Таня присела на склоне потому, что устала, бродя по тропинкам Коломенского. Дима не обманул ее, здесь в самом деле было необыкновенно красиво. И очень просторно. Людей на этих просторах совсем не было, и поэтому они казались просто бескрайними, ограниченными только рекою и небом. И купола прекрасной белой церкви тоже были похожи на небо, потому что они, эти купола, были голубые и на них сверкали золотые звезды.
– Я отдохнула, – кивнула Таня и поднялась с травы. – Но мы можем еще погулять?
– Конечно. Если ты хочешь. Я-то сюда часто езжу. Я и раньше хотел тебя пригласить, только… Ну, в общем, не решался.
– Почему? – улыбнулась Таня.
– Мне казалось, ты надменная. – Сказав это, он покраснел и торопливо добавил: – Не обижайся!
– Я не обижаюсь, – снова улыбнулась она. – Ты мне подарил прекрасный день. Только пропустил из-за меня школу.
– А, ерунда! – махнул рукой Дима.
Они поднялись вверх по склону и снова оказались на заросшей травою тропинке, с которой сошли, когда Таня устала.
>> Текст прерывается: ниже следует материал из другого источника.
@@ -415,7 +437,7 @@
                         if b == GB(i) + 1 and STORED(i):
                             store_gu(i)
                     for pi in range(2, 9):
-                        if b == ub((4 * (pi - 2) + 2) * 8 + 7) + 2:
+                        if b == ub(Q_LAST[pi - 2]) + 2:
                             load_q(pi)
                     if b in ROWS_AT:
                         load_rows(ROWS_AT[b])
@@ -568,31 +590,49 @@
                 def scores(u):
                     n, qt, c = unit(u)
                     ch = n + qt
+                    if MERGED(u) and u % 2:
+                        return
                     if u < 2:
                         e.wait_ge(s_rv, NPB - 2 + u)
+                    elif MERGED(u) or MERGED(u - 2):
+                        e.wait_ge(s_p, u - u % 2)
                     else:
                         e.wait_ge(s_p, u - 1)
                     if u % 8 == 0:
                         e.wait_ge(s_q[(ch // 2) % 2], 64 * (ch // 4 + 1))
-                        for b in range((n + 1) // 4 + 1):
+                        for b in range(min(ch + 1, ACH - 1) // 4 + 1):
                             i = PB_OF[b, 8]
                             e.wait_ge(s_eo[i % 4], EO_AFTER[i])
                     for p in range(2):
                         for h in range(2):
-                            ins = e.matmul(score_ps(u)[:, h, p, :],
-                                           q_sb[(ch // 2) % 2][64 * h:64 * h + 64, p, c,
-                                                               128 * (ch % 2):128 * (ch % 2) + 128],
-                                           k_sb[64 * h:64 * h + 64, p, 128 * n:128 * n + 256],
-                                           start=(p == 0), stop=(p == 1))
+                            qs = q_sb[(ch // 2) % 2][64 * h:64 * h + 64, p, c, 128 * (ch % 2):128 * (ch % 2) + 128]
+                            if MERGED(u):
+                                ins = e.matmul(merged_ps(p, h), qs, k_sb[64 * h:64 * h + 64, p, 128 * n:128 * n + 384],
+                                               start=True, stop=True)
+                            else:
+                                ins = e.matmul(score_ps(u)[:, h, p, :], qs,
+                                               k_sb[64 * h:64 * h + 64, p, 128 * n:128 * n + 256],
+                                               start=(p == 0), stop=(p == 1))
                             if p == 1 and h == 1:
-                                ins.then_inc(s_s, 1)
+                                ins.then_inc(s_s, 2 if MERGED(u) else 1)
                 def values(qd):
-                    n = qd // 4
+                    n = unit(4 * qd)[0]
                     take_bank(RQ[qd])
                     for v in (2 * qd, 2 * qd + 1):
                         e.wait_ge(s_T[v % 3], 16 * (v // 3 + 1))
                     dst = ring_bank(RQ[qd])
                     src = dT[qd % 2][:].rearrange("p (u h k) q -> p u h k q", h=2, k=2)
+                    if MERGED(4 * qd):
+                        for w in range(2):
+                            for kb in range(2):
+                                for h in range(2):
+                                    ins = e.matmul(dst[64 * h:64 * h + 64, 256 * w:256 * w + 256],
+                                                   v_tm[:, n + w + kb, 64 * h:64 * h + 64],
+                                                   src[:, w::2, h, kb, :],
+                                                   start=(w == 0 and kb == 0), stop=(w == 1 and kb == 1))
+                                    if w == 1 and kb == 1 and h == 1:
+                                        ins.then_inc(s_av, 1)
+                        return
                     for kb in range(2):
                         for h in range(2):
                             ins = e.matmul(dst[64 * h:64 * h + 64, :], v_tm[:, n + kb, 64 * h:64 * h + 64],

– А почему ты часто бываешь в Коломенском? – спросила Таня. – У тебя здесь какие-нибудь дела?
Она заметила, что Дима снова смутился. Все чувства вообще были очень заметны на его лице.
– Извини, – поспешно произнесла она. – Я задала бестактный вопрос, и тебе совсем не обязательно на него отвечать.
– Ничего не бестактный. Я сюда рисовать езжу.
– Ты рисуешь? Как хорошо! – обрадовалась Таня.
– Может, и нехорошо, – возразил Дима. – Ты же моих рисунков еще не видела.
Несмотря на эти слова, видно было, что ему приятна радость, с которой Таня встретила известие о том, что он рисует.
– А ты мне их покажешь? – спросила она.
– Да.
Гуляли они недолго. Подошли к церкви – дверь в нее была заколочена, – покружили еще немного по дорожкам, причудливо вьющимся по склонам… Наконец Таня почувствовала, что ей уже не жаль уезжать отсюда: простор, который она поняла здесь, словно поселился у нее внутри, и вряд ли это ощущение исчезло бы теперь даже в переплетах городских улиц.